The Vanguard FTSE Developed Markets Index Fund ETF Shares (VEA) and the Vanguard Short-Term Inflation-Protected Securities Index Fund ETF Shares (VTIP) are both among the Top 100 ETFs. VEA is a Vanguard Foreign Large Blend fund and VTIP is a Vanguard Inflation-Protected Bond fund. So, what’s the difference between VEA and VTIP? And which fund is better?
VEA and VTIP have the same expense ratio: 0.05%. VEA also has a high exposure to the financial services sector while VTIP is mostly comprised of AAA bonds. Overall, VEA has provided higher returns than VTIP over the past ten years.

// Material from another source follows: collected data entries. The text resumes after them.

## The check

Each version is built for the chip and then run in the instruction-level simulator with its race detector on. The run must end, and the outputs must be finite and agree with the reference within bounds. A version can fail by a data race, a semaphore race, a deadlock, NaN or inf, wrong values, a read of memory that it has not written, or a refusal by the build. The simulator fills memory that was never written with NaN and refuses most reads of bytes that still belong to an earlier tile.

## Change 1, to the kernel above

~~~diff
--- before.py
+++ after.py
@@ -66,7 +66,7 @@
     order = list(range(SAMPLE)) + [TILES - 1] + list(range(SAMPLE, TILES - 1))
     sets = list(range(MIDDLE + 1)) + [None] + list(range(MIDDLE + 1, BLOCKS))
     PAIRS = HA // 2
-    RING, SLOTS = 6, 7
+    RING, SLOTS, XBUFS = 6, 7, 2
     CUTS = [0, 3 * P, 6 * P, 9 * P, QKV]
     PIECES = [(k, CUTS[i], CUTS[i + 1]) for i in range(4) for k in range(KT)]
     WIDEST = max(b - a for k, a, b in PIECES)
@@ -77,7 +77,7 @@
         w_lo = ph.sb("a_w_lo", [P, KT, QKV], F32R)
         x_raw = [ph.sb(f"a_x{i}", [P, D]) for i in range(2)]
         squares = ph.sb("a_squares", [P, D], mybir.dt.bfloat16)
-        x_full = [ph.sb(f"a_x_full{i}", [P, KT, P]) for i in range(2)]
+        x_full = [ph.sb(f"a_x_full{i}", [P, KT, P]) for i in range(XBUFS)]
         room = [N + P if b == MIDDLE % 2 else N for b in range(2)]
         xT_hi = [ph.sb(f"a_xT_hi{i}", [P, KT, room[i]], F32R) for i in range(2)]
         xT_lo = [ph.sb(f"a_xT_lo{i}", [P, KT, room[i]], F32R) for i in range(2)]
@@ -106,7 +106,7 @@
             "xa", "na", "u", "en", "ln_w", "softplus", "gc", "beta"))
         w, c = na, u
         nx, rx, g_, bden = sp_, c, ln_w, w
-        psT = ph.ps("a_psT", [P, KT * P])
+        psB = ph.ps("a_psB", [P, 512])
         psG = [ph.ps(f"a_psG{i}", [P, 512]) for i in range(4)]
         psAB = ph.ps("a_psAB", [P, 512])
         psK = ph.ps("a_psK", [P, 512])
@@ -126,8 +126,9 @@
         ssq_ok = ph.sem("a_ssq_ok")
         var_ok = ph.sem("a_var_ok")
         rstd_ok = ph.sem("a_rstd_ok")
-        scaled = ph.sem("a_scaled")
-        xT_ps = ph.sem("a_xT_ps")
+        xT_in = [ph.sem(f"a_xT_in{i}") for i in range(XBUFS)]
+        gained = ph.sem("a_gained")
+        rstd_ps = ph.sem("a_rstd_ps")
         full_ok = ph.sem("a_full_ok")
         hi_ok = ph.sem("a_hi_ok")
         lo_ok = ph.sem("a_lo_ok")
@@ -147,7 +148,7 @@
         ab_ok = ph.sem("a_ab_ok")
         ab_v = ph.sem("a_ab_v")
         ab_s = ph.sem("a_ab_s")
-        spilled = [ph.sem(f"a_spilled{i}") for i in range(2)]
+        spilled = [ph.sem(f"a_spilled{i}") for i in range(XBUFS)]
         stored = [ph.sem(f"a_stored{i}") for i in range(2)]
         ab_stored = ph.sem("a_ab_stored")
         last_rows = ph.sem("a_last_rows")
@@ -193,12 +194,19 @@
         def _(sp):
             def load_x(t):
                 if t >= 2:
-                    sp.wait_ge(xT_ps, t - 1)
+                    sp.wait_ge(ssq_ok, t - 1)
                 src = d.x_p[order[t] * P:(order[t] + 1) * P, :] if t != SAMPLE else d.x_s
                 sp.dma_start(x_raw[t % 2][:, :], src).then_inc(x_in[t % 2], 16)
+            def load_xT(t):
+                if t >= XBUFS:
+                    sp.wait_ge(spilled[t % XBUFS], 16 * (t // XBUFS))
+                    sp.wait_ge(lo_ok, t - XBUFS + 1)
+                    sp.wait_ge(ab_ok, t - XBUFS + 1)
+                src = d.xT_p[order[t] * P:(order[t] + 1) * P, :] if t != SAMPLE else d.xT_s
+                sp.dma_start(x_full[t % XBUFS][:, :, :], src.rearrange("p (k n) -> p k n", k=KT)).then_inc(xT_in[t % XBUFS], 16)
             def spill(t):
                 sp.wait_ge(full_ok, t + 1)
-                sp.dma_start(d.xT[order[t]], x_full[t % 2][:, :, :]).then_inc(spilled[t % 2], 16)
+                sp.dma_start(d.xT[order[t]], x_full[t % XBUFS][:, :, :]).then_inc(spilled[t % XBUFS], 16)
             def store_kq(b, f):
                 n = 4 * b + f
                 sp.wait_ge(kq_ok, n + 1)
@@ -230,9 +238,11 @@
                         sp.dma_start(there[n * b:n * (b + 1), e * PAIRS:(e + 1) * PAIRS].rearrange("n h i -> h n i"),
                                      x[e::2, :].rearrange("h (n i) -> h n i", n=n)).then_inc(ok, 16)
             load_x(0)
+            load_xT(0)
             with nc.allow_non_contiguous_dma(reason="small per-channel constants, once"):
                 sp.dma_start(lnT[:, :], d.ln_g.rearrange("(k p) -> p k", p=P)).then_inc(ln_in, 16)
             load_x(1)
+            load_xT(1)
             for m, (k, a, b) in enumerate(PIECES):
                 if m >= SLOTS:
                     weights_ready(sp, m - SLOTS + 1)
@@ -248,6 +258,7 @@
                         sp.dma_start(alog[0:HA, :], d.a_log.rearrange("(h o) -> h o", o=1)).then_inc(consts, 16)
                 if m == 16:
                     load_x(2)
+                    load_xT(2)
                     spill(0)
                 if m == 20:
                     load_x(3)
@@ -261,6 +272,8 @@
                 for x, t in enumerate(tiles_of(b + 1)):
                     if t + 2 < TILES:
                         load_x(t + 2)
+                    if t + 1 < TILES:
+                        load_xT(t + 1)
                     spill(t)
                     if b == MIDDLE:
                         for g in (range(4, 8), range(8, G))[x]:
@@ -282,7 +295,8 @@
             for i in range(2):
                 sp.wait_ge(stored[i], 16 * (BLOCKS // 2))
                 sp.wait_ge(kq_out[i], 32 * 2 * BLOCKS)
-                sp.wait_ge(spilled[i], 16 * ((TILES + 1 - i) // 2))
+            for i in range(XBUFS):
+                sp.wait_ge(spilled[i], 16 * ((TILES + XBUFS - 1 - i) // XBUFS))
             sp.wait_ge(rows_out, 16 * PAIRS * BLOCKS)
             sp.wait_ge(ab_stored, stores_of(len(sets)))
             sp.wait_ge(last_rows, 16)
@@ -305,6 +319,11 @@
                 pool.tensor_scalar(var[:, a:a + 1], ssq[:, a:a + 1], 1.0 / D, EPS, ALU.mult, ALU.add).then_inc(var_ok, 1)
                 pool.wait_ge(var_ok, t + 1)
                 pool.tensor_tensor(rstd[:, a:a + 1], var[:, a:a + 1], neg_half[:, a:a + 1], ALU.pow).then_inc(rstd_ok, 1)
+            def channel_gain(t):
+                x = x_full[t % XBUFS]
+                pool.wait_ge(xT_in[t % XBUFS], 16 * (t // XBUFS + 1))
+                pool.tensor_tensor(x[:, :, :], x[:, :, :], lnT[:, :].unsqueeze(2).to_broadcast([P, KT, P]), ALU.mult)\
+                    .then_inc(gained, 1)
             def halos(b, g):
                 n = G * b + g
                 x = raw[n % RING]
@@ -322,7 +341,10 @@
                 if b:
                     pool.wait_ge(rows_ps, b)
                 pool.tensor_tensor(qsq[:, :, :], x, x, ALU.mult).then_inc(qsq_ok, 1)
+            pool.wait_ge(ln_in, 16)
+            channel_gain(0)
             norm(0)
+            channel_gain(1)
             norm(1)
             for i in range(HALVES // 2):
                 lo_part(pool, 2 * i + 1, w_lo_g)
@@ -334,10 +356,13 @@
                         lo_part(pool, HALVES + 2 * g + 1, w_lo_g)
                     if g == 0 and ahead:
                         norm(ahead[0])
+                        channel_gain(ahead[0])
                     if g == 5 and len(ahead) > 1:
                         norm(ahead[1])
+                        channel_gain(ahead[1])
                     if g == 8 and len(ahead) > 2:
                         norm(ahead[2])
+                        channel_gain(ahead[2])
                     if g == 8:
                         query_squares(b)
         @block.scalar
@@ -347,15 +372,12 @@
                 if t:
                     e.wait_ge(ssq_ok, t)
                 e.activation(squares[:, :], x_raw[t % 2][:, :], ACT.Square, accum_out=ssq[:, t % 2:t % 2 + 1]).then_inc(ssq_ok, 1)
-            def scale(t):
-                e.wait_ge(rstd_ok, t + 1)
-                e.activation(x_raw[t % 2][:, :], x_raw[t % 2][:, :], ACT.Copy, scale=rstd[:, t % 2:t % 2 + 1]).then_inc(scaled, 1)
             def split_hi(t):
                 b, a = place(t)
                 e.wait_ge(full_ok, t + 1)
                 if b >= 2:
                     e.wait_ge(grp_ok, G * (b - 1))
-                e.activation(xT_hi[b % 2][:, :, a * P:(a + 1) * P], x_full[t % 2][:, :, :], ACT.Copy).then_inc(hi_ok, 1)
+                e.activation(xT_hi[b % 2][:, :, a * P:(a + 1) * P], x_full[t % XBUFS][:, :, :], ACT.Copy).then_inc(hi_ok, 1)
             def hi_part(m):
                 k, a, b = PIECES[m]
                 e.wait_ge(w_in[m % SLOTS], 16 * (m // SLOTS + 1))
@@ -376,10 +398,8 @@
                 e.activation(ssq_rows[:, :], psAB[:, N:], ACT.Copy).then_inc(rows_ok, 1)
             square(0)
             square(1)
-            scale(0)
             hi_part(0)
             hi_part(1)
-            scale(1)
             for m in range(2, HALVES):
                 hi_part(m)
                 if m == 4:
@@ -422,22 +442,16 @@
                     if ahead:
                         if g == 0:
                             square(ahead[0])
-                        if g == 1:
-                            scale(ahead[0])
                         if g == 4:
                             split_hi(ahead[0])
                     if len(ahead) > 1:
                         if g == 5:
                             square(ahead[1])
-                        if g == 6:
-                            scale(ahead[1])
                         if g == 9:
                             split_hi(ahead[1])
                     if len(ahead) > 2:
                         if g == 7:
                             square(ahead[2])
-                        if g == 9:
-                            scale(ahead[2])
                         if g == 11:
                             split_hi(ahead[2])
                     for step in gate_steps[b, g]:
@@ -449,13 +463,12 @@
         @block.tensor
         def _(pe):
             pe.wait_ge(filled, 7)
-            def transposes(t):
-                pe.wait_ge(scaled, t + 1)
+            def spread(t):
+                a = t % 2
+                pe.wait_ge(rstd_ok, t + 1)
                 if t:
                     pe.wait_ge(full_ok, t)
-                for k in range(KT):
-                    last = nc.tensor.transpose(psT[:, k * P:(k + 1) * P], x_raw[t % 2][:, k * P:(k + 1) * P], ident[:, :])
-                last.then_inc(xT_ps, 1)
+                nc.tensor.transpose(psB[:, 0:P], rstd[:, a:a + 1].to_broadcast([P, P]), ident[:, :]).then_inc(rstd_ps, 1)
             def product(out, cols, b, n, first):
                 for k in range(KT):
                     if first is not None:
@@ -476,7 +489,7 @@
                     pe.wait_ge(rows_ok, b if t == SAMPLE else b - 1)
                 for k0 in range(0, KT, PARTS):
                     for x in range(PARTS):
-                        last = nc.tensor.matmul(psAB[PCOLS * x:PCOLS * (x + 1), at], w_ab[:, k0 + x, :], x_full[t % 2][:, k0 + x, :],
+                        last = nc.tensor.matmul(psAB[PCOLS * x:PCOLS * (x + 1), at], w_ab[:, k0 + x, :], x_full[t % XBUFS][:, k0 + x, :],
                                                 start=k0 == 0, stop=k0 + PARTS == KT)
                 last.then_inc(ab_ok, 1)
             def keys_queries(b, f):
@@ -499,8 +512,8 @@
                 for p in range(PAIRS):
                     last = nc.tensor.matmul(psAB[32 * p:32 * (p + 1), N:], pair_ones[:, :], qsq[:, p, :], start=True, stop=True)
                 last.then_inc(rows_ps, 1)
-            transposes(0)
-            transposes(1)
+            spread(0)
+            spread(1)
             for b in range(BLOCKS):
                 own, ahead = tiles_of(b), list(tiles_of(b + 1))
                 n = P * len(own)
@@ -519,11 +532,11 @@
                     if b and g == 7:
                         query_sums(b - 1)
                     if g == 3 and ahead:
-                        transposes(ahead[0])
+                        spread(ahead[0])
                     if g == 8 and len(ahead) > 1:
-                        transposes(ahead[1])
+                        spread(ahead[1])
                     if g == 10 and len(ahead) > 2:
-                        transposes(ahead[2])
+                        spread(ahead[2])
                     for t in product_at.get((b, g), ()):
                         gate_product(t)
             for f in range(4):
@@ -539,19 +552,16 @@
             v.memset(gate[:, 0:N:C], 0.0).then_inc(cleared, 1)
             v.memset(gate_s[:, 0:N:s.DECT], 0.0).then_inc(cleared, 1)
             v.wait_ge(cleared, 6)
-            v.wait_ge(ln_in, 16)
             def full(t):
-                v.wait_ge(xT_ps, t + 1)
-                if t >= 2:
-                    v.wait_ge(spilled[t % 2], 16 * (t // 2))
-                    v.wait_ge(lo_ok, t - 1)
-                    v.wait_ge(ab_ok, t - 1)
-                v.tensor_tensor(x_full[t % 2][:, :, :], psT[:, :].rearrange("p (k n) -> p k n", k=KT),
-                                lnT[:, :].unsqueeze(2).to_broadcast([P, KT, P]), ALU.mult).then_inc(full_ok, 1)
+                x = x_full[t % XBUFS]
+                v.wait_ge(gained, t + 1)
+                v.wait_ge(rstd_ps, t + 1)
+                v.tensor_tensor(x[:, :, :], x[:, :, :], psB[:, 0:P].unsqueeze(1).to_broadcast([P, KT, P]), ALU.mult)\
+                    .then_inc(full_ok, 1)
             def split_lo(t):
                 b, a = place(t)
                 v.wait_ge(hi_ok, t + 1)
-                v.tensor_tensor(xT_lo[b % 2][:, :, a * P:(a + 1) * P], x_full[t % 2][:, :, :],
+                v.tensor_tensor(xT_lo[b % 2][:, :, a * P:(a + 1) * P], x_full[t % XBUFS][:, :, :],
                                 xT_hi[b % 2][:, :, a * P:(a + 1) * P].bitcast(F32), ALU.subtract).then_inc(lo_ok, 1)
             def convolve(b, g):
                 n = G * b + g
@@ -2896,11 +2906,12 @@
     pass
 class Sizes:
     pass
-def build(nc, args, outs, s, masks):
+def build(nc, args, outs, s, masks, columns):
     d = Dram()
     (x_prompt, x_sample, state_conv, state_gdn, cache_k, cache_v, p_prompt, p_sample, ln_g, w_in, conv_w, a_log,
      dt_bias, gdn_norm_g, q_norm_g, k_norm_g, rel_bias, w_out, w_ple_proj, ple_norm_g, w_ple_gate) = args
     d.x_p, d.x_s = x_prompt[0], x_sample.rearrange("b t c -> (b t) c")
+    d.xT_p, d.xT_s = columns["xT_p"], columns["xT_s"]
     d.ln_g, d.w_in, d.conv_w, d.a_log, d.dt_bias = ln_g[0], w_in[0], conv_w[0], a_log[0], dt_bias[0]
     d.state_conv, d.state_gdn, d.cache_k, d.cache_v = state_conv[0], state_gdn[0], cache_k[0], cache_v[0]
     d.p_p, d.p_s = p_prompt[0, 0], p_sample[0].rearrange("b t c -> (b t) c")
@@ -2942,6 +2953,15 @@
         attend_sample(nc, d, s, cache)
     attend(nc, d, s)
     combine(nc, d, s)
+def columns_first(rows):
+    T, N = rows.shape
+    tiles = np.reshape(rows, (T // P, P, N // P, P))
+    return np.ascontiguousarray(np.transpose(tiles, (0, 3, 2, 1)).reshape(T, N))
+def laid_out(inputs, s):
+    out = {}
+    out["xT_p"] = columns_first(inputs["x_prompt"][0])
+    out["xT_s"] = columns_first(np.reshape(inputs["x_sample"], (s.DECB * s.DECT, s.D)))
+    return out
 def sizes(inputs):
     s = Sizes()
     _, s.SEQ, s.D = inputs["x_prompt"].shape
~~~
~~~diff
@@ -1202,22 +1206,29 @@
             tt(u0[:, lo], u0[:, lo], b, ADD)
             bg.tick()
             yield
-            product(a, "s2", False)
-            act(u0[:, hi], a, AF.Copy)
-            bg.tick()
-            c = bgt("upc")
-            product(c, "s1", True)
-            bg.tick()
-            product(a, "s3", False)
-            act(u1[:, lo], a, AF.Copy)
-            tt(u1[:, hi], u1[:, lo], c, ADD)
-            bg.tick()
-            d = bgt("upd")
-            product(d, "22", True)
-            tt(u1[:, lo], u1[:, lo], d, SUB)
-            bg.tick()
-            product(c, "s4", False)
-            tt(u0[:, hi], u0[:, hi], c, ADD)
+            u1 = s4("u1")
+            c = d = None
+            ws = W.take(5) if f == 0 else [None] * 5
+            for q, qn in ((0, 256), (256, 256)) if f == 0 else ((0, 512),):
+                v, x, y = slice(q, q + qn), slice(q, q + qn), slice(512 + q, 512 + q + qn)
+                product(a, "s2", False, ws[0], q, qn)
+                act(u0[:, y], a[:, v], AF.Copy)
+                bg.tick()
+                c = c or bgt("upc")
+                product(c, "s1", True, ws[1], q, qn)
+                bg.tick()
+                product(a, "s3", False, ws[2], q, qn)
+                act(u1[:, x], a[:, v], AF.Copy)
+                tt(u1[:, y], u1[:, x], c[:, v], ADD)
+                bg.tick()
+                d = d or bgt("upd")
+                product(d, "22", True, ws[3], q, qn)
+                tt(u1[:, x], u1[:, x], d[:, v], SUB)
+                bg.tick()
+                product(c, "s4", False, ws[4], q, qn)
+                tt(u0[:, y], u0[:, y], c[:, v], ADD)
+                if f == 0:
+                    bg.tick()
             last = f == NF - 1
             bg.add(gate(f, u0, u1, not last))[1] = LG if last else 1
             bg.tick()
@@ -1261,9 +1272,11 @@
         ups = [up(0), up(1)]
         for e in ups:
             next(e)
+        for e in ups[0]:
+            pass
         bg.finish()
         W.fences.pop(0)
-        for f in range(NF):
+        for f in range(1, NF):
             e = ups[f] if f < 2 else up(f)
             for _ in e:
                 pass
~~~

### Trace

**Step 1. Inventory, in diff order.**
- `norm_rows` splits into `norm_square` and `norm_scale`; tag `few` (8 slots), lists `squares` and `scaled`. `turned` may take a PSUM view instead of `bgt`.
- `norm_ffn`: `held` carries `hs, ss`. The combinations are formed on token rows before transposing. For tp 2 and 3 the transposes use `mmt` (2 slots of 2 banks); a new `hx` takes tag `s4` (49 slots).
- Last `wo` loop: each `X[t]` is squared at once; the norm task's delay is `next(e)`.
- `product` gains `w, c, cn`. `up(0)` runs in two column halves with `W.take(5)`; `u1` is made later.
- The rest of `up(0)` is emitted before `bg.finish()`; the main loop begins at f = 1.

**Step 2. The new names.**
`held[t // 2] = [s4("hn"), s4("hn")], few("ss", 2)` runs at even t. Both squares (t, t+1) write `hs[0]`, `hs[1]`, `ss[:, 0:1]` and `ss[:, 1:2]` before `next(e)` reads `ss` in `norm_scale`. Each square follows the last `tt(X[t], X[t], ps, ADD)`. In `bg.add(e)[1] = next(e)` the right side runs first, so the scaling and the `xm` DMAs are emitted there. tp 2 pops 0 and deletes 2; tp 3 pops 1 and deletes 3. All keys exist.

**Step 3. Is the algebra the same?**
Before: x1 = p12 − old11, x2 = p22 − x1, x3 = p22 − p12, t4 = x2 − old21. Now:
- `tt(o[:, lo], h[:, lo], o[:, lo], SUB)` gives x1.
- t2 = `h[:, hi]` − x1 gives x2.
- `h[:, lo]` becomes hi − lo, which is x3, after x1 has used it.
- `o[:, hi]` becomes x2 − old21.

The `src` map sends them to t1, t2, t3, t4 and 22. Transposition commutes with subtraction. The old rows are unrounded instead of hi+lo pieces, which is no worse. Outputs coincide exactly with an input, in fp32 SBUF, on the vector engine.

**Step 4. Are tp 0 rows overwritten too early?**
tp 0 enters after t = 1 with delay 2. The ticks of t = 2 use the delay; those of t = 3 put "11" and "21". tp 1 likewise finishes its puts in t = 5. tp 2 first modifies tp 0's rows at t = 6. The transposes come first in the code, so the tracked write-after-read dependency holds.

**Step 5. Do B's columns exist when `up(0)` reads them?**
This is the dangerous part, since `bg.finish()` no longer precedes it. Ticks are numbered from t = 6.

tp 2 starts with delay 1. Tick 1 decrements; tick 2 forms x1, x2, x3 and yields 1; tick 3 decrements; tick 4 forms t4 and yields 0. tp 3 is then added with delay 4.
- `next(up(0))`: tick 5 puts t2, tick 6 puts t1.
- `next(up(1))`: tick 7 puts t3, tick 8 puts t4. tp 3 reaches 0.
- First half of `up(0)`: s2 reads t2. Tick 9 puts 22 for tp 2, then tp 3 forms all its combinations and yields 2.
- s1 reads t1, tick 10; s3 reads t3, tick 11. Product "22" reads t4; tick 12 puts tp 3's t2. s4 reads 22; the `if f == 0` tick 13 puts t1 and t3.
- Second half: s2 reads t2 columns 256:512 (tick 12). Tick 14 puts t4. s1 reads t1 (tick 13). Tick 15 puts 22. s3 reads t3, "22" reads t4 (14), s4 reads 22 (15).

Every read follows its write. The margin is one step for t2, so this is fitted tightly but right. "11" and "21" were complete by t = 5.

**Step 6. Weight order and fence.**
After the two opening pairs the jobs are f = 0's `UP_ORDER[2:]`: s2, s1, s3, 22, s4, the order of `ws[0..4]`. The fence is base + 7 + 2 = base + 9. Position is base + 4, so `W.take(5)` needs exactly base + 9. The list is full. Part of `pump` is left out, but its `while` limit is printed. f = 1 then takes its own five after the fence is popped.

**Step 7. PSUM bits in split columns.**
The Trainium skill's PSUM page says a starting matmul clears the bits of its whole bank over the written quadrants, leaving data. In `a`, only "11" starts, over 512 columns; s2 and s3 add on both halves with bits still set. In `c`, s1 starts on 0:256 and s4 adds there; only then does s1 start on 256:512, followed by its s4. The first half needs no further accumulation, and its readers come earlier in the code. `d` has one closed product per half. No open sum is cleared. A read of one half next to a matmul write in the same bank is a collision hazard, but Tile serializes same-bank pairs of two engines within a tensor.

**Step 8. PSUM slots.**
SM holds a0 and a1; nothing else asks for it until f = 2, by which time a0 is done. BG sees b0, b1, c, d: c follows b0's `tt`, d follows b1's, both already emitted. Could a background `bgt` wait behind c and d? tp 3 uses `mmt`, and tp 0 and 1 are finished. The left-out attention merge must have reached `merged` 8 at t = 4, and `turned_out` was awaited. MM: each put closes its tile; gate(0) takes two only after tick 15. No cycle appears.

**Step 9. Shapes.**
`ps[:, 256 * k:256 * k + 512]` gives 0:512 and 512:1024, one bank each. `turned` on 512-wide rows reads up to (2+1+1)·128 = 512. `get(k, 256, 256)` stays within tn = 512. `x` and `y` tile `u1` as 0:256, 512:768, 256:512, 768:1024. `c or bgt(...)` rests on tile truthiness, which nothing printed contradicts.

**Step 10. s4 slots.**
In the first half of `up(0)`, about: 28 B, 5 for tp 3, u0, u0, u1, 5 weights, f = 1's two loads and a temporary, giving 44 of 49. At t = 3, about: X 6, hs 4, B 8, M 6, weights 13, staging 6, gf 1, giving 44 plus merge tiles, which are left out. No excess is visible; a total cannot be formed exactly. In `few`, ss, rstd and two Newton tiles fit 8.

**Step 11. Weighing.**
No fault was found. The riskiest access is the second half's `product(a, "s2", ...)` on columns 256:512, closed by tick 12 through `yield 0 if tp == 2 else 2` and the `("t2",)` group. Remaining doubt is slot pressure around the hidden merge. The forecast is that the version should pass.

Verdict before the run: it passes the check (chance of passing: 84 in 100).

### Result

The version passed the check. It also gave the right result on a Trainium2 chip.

In this article, we’ll compare VEA vs. VTIP. We’ll look at annual returns and fund composition, as well as at their risk metrics and holdings. Moreover, I’ll also discuss VEA’s and VTIP’s performance, industry exposure, and portfolio growth and examine how these affect their overall returns.
|Name||Vanguard FTSE Developed Markets Index Fund ETF Shares||Vanguard Short-Term Inflation-Protected Securities Index Fund ETF Shares|
|Category||Foreign Large Blend||Inflation-Protected Bond|
The Vanguard FTSE Developed Markets Index Fund ETF Shares (VEA) is a Foreign Large Blend fund that is issued by Vanguard. It currently has 157.48B total assets under management and has yielded an average annual return of 7.05% over the past 10 years. The fund has a dividend yield of 2.49% with an expense ratio of 0.05%.
The Vanguard Short-Term Inflation-Protected Securities Index Fund ETF Shares (VTIP) is a Inflation-Protected Bond fund that is issued by Vanguard. It currently has 50.67B total assets under management and has yielded an average annual return of 1.79% over the past 10 years. The fund has a dividend yield of 1.35% with an expense ratio of 0.05%.
VEA’s dividend yield is 1.14% higher than that of VTIP (2.49% vs. 1.35%). Also, VEA yielded on average 5.26% more per year over the past decade (7.05% vs. 1.79%). VEA and VTIP have the same expense ratio: 0.05%.
|Samsung Electronics Co Ltd||1.4%|
|ASML Holding NV||1.16%|
|Roche Holding AG||1.1%|
|Toyota Motor Corp||0.92%|
|LVMH Moet Hennessy Louis Vuitton SE||0.84%|
|Shopify Inc A||0.7%|
VEA’s Top Holdings are Nestle SA, Samsung Electronics Co Ltd, ASML Holding NV, Roche Holding AG, and Toyota Motor Corp at 1.5%, 1.4%, 1.16%, 1.1%, and 0.92%.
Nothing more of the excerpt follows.